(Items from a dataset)
Content starts

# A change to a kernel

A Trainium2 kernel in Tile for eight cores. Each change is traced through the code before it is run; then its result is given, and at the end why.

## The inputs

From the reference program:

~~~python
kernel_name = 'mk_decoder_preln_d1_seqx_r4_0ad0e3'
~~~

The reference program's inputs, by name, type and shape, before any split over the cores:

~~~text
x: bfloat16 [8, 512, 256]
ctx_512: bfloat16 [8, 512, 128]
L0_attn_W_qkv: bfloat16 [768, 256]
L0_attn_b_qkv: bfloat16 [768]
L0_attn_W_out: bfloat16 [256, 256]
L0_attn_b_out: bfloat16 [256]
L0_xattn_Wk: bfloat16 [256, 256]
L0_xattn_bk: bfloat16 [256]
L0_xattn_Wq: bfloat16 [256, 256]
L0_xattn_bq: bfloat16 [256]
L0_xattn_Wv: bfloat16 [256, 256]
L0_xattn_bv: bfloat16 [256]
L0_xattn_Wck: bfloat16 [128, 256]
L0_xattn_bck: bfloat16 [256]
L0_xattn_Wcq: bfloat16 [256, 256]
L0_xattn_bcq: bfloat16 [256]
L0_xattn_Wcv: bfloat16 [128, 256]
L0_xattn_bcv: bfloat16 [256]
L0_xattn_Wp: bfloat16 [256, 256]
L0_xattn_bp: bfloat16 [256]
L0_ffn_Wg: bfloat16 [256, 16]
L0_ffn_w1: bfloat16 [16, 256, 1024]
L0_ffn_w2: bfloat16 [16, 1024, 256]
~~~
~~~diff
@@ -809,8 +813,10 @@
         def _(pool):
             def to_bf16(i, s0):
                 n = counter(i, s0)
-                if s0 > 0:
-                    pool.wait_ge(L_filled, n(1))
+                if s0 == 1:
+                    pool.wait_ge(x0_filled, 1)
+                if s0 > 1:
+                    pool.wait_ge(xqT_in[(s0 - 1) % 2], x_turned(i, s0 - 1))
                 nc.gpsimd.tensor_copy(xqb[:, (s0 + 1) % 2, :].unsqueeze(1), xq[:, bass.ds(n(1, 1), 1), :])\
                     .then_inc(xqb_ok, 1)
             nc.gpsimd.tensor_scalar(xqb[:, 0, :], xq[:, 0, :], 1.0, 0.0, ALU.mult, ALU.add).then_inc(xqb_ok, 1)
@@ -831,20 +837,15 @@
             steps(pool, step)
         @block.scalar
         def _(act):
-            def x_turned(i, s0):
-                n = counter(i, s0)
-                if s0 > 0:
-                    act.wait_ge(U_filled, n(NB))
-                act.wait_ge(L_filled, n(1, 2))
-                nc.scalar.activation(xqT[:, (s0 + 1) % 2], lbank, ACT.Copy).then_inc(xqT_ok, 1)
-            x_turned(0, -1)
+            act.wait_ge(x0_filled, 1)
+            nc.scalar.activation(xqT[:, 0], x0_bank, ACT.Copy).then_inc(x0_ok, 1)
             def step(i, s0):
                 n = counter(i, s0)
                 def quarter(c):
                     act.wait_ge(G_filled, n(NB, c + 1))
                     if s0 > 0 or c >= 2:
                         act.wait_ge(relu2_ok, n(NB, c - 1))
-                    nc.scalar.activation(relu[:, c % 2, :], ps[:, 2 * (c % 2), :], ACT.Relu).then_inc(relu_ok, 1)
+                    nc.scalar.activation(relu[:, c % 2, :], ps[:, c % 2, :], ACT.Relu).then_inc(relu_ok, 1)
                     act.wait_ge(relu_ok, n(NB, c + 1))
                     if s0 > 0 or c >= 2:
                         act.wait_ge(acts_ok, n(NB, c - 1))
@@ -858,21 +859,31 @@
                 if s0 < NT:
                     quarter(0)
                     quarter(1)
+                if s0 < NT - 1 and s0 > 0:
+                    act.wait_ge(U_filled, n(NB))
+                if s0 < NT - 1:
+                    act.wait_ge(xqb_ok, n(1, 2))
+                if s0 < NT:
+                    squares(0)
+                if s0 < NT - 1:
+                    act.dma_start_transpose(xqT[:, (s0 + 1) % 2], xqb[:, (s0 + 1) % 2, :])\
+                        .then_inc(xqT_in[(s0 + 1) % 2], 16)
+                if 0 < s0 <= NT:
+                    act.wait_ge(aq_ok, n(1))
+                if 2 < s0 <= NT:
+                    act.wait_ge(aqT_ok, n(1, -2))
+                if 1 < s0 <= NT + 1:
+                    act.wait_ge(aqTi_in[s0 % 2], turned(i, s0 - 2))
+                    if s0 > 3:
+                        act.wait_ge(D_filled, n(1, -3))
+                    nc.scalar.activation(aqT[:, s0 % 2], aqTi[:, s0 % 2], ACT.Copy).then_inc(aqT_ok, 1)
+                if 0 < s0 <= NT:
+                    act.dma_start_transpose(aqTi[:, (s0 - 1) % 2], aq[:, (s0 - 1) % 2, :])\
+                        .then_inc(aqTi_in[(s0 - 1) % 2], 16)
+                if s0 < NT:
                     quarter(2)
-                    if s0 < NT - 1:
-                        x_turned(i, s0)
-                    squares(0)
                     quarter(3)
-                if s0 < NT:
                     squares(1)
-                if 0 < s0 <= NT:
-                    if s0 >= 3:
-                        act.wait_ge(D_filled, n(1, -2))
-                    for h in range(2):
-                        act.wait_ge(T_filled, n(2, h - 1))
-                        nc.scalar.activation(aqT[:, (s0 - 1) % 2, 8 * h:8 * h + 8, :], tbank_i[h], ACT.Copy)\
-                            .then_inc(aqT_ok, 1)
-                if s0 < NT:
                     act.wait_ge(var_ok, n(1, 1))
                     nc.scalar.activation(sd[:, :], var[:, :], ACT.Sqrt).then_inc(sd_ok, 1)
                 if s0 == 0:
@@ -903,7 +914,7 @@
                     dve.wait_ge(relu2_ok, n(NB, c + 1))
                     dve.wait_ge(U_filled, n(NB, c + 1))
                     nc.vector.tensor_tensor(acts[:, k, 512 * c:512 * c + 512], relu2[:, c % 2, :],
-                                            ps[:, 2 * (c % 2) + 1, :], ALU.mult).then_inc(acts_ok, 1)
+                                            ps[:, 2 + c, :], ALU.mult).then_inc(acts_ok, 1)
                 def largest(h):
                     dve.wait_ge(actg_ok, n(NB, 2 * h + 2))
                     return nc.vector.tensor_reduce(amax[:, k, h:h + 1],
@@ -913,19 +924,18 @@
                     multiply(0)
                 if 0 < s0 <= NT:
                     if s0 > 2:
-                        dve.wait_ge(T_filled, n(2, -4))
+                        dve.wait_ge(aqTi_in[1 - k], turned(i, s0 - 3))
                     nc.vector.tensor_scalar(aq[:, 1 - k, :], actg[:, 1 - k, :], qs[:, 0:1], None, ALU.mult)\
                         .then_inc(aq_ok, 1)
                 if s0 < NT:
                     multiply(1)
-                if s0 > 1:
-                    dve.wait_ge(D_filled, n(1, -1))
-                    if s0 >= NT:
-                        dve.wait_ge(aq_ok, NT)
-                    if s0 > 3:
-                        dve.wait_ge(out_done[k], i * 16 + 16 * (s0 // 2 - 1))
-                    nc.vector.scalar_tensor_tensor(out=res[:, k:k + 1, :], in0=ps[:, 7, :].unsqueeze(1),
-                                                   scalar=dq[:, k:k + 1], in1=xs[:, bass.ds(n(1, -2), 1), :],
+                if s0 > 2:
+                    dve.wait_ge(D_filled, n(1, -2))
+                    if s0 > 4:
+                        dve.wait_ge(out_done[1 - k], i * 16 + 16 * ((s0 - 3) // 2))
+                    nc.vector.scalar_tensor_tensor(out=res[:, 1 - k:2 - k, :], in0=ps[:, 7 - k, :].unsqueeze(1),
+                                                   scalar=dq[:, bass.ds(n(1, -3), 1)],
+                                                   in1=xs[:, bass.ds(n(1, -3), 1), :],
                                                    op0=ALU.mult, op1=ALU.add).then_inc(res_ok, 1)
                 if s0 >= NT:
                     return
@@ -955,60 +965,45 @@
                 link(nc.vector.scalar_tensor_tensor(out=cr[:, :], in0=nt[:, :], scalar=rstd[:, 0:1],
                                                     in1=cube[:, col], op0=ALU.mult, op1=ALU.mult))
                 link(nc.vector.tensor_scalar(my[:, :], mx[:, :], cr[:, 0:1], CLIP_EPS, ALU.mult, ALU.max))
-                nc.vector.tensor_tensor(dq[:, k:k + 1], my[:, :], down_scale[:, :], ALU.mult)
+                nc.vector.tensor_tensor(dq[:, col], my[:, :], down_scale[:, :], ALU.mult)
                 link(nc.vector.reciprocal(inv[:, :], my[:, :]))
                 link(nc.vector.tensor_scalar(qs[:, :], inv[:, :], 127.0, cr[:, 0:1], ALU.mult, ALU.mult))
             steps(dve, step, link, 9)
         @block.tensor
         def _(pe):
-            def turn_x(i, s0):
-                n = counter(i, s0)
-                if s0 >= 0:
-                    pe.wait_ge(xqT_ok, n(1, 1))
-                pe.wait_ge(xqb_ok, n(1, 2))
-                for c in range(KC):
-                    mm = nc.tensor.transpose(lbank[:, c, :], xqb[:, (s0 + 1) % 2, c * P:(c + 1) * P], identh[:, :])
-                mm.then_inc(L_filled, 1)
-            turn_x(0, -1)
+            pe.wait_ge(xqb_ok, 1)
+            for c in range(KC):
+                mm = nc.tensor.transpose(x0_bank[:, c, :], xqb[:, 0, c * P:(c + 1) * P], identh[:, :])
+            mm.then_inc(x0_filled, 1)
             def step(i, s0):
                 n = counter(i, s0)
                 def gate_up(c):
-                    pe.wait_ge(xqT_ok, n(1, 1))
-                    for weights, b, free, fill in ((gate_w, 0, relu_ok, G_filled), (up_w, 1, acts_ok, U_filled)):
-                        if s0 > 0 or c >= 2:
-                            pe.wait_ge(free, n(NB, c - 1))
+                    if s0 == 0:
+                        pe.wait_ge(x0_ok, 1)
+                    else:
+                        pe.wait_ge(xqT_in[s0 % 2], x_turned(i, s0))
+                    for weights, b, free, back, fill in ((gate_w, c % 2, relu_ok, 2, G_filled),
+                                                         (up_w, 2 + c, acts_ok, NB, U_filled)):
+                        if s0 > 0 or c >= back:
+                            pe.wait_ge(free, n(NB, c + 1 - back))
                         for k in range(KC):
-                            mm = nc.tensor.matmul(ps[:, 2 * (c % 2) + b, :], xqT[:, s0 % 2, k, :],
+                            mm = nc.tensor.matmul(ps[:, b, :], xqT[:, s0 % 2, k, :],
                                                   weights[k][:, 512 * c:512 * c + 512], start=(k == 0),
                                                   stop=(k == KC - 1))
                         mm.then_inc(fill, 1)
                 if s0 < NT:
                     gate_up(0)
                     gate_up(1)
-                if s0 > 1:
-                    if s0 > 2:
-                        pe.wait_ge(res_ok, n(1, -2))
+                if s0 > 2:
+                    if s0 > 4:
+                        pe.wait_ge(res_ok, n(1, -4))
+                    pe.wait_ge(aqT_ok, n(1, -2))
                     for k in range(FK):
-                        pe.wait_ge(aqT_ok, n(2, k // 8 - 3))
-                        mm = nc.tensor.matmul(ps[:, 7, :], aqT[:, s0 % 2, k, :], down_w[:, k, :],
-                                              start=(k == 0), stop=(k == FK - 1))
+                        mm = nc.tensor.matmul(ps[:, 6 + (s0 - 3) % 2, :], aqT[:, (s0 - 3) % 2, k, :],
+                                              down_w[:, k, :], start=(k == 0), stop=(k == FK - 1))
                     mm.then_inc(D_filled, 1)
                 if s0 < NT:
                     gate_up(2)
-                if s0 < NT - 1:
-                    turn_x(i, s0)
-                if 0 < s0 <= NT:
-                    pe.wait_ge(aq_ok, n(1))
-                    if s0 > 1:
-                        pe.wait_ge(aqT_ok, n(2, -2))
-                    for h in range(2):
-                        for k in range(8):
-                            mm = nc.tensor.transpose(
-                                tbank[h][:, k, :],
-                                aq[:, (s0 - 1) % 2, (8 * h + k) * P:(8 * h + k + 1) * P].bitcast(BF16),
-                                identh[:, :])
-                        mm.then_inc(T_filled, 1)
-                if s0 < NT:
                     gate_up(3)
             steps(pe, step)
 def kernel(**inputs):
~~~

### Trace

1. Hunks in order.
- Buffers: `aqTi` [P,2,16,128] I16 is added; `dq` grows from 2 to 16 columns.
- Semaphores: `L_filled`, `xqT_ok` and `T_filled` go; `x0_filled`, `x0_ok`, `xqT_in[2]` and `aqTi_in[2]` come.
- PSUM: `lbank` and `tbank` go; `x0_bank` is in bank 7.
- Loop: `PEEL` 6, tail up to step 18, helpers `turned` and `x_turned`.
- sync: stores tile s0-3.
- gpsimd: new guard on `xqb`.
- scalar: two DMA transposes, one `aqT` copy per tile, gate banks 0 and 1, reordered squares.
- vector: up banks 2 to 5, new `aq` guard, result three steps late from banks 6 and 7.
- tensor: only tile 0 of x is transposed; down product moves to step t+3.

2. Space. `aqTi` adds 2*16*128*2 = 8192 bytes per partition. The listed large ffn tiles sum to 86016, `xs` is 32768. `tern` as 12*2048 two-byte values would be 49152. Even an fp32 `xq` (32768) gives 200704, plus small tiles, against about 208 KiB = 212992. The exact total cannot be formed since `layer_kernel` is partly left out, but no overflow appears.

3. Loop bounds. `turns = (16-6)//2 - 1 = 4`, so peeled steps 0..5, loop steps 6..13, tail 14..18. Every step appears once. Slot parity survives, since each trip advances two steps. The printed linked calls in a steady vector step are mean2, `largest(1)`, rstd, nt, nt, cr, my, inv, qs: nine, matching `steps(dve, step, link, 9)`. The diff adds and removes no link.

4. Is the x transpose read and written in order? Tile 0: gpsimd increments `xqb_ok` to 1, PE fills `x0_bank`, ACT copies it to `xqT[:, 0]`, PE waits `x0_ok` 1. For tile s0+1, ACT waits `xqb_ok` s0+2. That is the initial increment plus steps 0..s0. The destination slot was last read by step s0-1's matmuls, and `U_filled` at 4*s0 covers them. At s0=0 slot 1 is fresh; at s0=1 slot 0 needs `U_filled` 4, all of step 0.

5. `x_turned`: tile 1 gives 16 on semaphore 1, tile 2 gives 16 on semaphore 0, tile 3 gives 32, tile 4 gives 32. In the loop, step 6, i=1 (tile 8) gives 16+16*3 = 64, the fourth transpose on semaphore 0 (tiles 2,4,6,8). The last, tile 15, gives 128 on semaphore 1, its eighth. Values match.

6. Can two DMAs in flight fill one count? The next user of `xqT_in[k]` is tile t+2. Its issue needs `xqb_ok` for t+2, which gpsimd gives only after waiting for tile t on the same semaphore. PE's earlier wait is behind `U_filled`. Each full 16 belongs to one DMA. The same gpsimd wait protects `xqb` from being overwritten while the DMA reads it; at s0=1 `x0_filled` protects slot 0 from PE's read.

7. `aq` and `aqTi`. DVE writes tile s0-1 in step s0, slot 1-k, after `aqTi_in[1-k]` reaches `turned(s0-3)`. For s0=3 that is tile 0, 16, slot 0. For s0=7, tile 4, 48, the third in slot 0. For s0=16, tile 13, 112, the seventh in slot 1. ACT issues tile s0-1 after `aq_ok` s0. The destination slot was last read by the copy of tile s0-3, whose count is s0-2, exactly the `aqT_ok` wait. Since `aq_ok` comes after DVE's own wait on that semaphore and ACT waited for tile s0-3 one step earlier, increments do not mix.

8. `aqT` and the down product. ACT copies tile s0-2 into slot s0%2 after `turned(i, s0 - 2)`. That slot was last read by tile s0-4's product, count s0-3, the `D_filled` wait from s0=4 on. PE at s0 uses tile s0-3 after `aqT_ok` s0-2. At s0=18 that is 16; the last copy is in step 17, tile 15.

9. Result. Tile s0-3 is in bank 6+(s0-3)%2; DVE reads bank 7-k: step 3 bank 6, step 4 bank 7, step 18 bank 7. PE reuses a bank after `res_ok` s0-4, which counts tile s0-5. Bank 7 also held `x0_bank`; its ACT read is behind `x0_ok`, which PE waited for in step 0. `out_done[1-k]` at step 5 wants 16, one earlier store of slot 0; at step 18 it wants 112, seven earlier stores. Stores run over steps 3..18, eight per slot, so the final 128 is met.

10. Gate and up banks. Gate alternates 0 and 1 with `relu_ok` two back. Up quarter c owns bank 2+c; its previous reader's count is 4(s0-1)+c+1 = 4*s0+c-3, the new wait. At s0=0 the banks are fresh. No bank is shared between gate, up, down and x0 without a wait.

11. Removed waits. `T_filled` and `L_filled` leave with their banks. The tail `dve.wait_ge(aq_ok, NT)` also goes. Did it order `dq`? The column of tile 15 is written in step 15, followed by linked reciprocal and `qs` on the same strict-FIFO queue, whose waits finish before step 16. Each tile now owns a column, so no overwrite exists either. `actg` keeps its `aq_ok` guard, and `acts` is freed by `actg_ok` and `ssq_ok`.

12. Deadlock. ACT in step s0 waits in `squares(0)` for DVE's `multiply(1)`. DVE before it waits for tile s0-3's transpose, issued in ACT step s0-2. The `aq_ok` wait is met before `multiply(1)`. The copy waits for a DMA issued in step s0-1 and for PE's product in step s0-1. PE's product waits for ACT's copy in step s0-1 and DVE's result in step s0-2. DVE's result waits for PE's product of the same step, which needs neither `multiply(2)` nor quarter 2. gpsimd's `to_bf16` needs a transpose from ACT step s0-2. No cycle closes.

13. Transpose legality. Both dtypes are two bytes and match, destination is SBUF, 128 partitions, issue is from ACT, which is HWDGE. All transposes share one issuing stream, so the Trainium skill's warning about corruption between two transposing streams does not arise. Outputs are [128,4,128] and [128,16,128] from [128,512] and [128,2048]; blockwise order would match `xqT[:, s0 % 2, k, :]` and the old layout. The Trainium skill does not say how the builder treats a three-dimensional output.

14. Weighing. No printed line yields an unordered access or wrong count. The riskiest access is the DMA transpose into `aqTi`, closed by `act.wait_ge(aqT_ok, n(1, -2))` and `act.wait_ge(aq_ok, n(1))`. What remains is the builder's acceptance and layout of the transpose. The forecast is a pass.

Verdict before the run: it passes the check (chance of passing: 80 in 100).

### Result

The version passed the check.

Content ends

ASSIGNMENT —
Please, from the entries above, set down exactly the lines from the one containing "- tensor: only" through the one containing "6. Can two DMAs", and only those.

RESULT OF THIS EXERCISE —
- tensor: only tile 0 of x is transposed; down product moves to step t+3.

2. Space. `aqTi` adds 2*16*128*2 = 8192 bytes per partition. The listed large ffn tiles sum to 86016, `xs` is 32768. `tern` as 12*2048 two-byte values would be 49152. Even an fp32 `xq` (32768) gives 200704, plus small tiles, against about 208 KiB = 212992. The exact total cannot be formed since `layer_kernel` is partly left out, but no overflow appears.

3. Loop bounds. `turns = (16-6)//2 - 1 = 4`, so peeled steps 0..5, loop steps 6..13, tail 14..18. Every step appears once. Slot parity survives, since each trip advances two steps. The printed linked calls in a steady vector step are mean2, `largest(1)`, rstd, nt, nt, cr, my, inv, qs: nine, matching `steps(dve, step, link, 9)`. The diff adds and removes no link.

4. Is the x transpose read and written in order? Tile 0: gpsimd increments `xqb_ok` to 1, PE fills `x0_bank`, ACT copies it to `xqT[:, 0]`, PE waits `x0_ok` 1. For tile s0+1, ACT waits `xqb_ok` s0+2. That is the initial increment plus steps 0..s0. The destination slot was last read by step s0-1's matmuls, and `U_filled` at 4*s0 covers them. At s0=0 slot 1 is fresh; at s0=1 slot 0 needs `U_filled` 4, all of step 0.

5. `x_turned`: tile 1 gives 16 on semaphore 1, tile 2 gives 16 on semaphore 0, tile 3 gives 32, tile 4 gives 32. In the loop, step 6, i=1 (tile 8) gives 16+16*3 = 64, the fourth transpose on semaphore 0 (tiles 2,4,6,8). The last, tile 15, gives 128 on semaphore 1, its eighth. Values match.

6. Can two DMAs in flight fill one count? The next user of `xqT_in[k]` is tile t+2. Its issue needs `xqb_ok` for t+2, which gpsimd gives only after waiting for tile t on the same semaphore. PE's earlier wait is behind `U_filled`. Each full 16 belongs to one DMA. The same gpsimd wait protects `xqb` from being overwritten while the DMA reads it; at s0=1 `x0_filled` protects slot 0 from PE's read.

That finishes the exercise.